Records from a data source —
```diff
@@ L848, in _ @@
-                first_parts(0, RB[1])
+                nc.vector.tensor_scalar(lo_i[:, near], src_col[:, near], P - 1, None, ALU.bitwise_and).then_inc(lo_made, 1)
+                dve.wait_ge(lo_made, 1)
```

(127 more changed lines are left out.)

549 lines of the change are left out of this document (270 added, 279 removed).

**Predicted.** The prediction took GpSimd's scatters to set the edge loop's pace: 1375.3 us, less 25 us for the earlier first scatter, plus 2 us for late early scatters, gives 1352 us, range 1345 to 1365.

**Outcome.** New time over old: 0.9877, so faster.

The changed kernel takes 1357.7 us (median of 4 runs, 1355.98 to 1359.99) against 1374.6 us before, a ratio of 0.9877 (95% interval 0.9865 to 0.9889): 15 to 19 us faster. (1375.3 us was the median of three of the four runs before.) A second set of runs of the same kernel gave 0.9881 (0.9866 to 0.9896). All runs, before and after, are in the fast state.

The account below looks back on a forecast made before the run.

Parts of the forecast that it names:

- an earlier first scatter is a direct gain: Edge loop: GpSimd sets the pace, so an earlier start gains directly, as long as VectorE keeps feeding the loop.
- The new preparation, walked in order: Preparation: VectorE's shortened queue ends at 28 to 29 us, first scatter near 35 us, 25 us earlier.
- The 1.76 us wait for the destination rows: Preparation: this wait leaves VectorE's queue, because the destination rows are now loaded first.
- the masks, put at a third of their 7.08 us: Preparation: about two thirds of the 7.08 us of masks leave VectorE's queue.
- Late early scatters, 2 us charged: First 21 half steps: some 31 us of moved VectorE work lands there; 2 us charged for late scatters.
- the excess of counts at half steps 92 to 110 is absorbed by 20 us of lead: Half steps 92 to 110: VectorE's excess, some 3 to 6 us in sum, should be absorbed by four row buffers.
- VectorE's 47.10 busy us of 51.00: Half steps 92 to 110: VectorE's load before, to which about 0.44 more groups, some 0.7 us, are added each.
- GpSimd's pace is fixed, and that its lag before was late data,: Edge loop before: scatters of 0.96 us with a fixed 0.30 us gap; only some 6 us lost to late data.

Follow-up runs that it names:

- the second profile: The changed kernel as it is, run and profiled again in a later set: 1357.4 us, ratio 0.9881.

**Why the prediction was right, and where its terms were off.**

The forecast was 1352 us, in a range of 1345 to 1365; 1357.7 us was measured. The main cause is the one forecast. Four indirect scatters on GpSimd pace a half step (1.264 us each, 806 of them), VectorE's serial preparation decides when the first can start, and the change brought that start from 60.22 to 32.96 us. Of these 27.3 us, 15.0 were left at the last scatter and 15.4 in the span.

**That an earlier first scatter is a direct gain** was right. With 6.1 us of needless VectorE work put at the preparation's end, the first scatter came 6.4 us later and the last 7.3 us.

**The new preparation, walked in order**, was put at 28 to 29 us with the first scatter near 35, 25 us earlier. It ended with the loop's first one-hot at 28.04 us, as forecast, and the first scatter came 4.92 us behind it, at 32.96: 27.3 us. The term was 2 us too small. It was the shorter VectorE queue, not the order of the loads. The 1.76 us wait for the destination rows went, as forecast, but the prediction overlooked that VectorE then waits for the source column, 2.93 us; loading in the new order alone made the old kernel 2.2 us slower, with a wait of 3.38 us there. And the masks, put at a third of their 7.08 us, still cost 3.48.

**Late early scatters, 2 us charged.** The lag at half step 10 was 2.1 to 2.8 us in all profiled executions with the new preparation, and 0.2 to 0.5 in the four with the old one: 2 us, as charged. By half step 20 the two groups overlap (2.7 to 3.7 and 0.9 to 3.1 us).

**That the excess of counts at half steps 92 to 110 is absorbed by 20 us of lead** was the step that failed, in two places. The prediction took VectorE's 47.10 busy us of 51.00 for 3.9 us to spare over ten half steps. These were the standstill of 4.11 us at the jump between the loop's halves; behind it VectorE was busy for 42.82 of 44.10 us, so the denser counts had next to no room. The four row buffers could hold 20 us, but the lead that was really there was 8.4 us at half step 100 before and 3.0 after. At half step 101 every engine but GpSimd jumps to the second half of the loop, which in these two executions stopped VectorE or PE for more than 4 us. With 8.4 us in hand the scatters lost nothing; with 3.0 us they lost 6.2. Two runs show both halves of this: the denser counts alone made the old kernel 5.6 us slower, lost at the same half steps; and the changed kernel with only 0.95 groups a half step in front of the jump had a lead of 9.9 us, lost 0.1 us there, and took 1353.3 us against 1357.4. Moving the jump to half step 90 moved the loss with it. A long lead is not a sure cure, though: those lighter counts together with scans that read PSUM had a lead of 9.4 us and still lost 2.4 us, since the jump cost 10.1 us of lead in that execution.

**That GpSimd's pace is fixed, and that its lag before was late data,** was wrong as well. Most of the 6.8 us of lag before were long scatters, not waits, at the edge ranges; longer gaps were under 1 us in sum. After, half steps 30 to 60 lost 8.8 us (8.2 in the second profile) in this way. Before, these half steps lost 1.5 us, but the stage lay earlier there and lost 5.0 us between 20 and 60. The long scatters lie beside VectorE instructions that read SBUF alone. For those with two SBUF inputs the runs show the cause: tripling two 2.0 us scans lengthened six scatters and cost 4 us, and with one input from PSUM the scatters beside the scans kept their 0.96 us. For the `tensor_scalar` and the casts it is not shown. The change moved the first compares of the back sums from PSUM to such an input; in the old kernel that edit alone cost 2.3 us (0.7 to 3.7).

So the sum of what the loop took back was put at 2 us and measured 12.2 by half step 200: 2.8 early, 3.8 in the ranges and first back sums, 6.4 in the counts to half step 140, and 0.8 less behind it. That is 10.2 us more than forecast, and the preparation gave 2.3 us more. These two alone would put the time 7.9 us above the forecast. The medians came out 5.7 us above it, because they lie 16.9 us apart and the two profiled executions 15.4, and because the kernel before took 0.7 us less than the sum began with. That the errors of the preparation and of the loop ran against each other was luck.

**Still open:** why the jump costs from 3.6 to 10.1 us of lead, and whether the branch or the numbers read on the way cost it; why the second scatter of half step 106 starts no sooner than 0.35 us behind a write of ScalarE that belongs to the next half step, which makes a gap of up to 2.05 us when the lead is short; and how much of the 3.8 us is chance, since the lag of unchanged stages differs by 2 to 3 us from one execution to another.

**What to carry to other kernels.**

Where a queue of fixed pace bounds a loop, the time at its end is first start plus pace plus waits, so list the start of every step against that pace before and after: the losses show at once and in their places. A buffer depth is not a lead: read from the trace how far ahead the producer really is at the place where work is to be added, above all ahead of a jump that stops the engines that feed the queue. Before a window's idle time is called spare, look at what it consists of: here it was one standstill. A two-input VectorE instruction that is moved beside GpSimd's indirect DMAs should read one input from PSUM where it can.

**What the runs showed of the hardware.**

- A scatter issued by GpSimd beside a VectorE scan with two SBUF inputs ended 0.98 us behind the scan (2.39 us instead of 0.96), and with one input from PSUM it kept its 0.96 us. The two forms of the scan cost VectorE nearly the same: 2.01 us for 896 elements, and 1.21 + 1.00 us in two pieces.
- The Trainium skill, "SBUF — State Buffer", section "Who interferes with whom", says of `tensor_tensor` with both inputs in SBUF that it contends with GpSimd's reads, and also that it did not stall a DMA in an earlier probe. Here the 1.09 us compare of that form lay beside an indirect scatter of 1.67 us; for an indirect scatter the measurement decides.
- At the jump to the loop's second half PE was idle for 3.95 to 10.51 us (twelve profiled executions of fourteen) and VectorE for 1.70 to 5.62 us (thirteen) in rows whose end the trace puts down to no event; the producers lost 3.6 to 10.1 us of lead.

EXERCISE OBJECTIVE —
Could you retype every line of the data exactly?

OUTPUT OF THE EXERCISE —
```diff
@@ L848, in _ @@
-                first_parts(0, RB[1])
+                nc.vector.tensor_scalar(lo_i[:, near], src_col[:, near], P - 1, None, ALU.bitwise_and).then_inc(lo_made, 1)
+                dve.wait_ge(lo_made, 1)
```

(127 more changed lines are left out.)

549 lines of the change are left out of this document (270 added, 279 removed).

**Predicted.** The prediction took GpSimd's scatters to set the edge loop's pace: 1375.3 us, less 25 us for the earlier first scatter, plus 2 us for late early scatters, gives 1352 us, range 1345 to 1365.

**Outcome.** New time over old: 0.9877, so faster.

The changed kernel takes 1357.7 us (median of 4 runs, 1355.98 to 1359.99) against 1374.6 us before, a ratio of 0.9877 (95% interval 0.9865 to 0.9889): 15 to 19 us faster. (1375.3 us was the median of three of the four runs before.) A second set of runs of the same kernel gave 0.9881 (0.9866 to 0.9896). All runs, before and after, are in the fast state.

The account below looks back on a forecast made before the run.

Parts of the forecast that it names:

- an earlier first scatter is a direct gain: Edge loop: GpSimd sets the pace, so an earlier start gains directly, as long as VectorE keeps feeding the loop.
- The new preparation, walked in order: Preparation: VectorE's shortened queue ends at 28 to 29 us, first scatter near 35 us, 25 us earlier.
- The 1.76 us wait for the destination rows: Preparation: this wait leaves VectorE's queue, because the destination rows are now loaded first.
- the masks, put at a third of their 7.08 us: Preparation: about two thirds of the 7.08 us of masks leave VectorE's queue.
- Late early scatters, 2 us charged: First 21 half steps: some 31 us of moved VectorE work lands there; 2 us charged for late scatters.
- the excess of counts at half steps 92 to 110 is absorbed by 20 us of lead: Half steps 92 to 110: VectorE's excess, some 3 to 6 us in sum, should be absorbed by four row buffers.
- VectorE's 47.10 busy us of 51.00: Half steps 92 to 110: VectorE's load before, to which about 0.44 more groups, some 0.7 us, are added each.
- GpSimd's pace is fixed, and that its lag before was late data,: Edge loop before: scatters of 0.96 us with a fixed 0.30 us gap; only some 6 us lost to late data.

Follow-up runs that it names:

- the second profile: The changed kernel as it is, run and profiled again in a later set: 1357.4 us, ratio 0.9881.

**Why the prediction was right, and where its terms were off.**

The forecast was 1352 us, in a range of 1345 to 1365; 1357.7 us was measured. The main cause is the one forecast. Four indirect scatters on GpSimd pace a half step (1.264 us each, 806 of them), VectorE's serial preparation decides when the first can start, and the change brought that start from 60.22 to 32.96 us. Of these 27.3 us, 15.0 were left at the last scatter and 15.4 in the span.

**That an earlier first scatter is a direct gain** was right. With 6.1 us of needless VectorE work put at the preparation's end, the first scatter came 6.4 us later and the last 7.3 us.

**The new preparation, walked in order**, was put at 28 to 29 us with the first scatter near 35, 25 us earlier. It ended with the loop's first one-hot at 28.04 us, as forecast, and the first scatter came 4.92 us behind it, at 32.96: 27.3 us. The term was 2 us too small. It was the shorter VectorE queue, not the order of the loads. The 1.76 us wait for the destination rows went, as forecast, but the prediction overlooked that VectorE then waits for the source column, 2.93 us; loading in the new order alone made the old kernel 2.2 us slower, with a wait of 3.38 us there. And the masks, put at a third of their 7.08 us, still cost 3.48.

**Late early scatters, 2 us charged.** The lag at half step 10 was 2.1 to 2.8 us in all profiled executions with the new preparation, and 0.2 to 0.5 in the four with the old one: 2 us, as charged. By half step 20 the two groups overlap (2.7 to 3.7 and 0.9 to 3.1 us).

**That the excess of counts at half steps 92 to 110 is absorbed by 20 us of lead** was the step that failed, in two places. The prediction took VectorE's 47.10 busy us of 51.00 for 3.9 us to spare over ten half steps. These were the standstill of 4.11 us at the jump between the loop's halves; behind it VectorE was busy for 42.82 of 44.10 us, so the denser counts had next to no room. The four row buffers could hold 20 us, but the lead that was really there was 8.4 us at half step 100 before and 3.0 after. At half step 101 every engine but GpSimd jumps to the second half of the loop, which in these two executions stopped VectorE or PE for more than 4 us. With 8.4 us in hand the scatters lost nothing; with 3.0 us they lost 6.2. Two runs show both halves of this: the denser counts alone made the old kernel 5.6 us slower, lost at the same half steps; and the changed kernel with only 0.95 groups a half step in front of the jump had a lead of 9.9 us, lost 0.1 us there, and took 1353.3 us against 1357.4. Moving the jump to half step 90 moved the loss with it. A long lead is not a sure cure, though: those lighter counts together with scans that read PSUM had a lead of 9.4 us and still lost 2.4 us, since the jump cost 10.1 us of lead in that execution.

**That GpSimd's pace is fixed, and that its lag before was late data,** was wrong as well. Most of the 6.8 us of lag before were long scatters, not waits, at the edge ranges; longer gaps were under 1 us in sum. After, half steps 30 to 60 lost 8.8 us (8.2 in the second profile) in this way. Before, these half steps lost 1.5 us, but the stage lay earlier there and lost 5.0 us between 20 and 60. The long scatters lie beside VectorE instructions that read SBUF alone. For those with two SBUF inputs the runs show the cause: tripling two 2.0 us scans lengthened six scatters and cost 4 us, and with one input from PSUM the scatters beside the scans kept their 0.96 us. For the `tensor_scalar` and the casts it is not shown. The change moved the first compares of the back sums from PSUM to such an input; in the old kernel that edit alone cost 2.3 us (0.7 to 3.7).

So the sum of what the loop took back was put at 2 us and measured 12.2 by half step 200: 2.8 early, 3.8 in the ranges and first back sums, 6.4 in the counts to half step 140, and 0.8 less behind it. That is 10.2 us more than forecast, and the preparation gave 2.3 us more. These two alone would put the time 7.9 us above the forecast. The medians came out 5.7 us above it, because they lie 16.9 us apart and the two profiled executions 15.4, and because the kernel before took 0.7 us less than the sum began with. That the errors of the preparation and of the loop ran against each other was luck.

**Still open:** why the jump costs from 3.6 to 10.1 us of lead, and whether the branch or the numbers read on the way cost it; why the second scatter of half step 106 starts no sooner than 0.35 us behind a write of ScalarE that belongs to the next half step, which makes a gap of up to 2.05 us when the lead is short; and how much of the 3.8 us is chance, since the lag of unchanged stages differs by 2 to 3 us from one execution to another.

**What to carry to other kernels.**

Where a queue of fixed pace bounds a loop, the time at its end is first start plus pace plus waits, so list the start of every step against that pace before and after: the losses show at once and in their places. A buffer depth is not a lead: read from the trace how far ahead the producer really is at the place where work is to be added, above all ahead of a jump that stops the engines that feed the queue. Before a window's idle time is called spare, look at what it consists of: here it was one standstill. A two-input VectorE instruction that is moved beside GpSimd's indirect DMAs should read one input from PSUM where it can.

**What the runs showed of the hardware.**

- A scatter issued by GpSimd beside a VectorE scan with two SBUF inputs ended 0.98 us behind the scan (2.39 us instead of 0.96), and with one input from PSUM it kept its 0.96 us. The two forms of the scan cost VectorE nearly the same: 2.01 us for 896 elements, and 1.21 + 1.00 us in two pieces.
- The Trainium skill, "SBUF — State Buffer", section "Who interferes with whom", says of `tensor_tensor` with both inputs in SBUF that it contends with GpSimd's reads, and also that it did not stall a DMA in an earlier probe. Here the 1.09 us compare of that form lay beside an indirect scatter of 1.67 us; for an indirect scatter the measurement decides.
- At the jump to the loop's second half PE was idle for 3.95 to 10.51 us (twelve profiled executions of fourteen) and VectorE for 1.70 to 5.62 us (thirteen) in rows whose end the trace puts down to no event; the producers lost 3.6 to 10.1 us of lead.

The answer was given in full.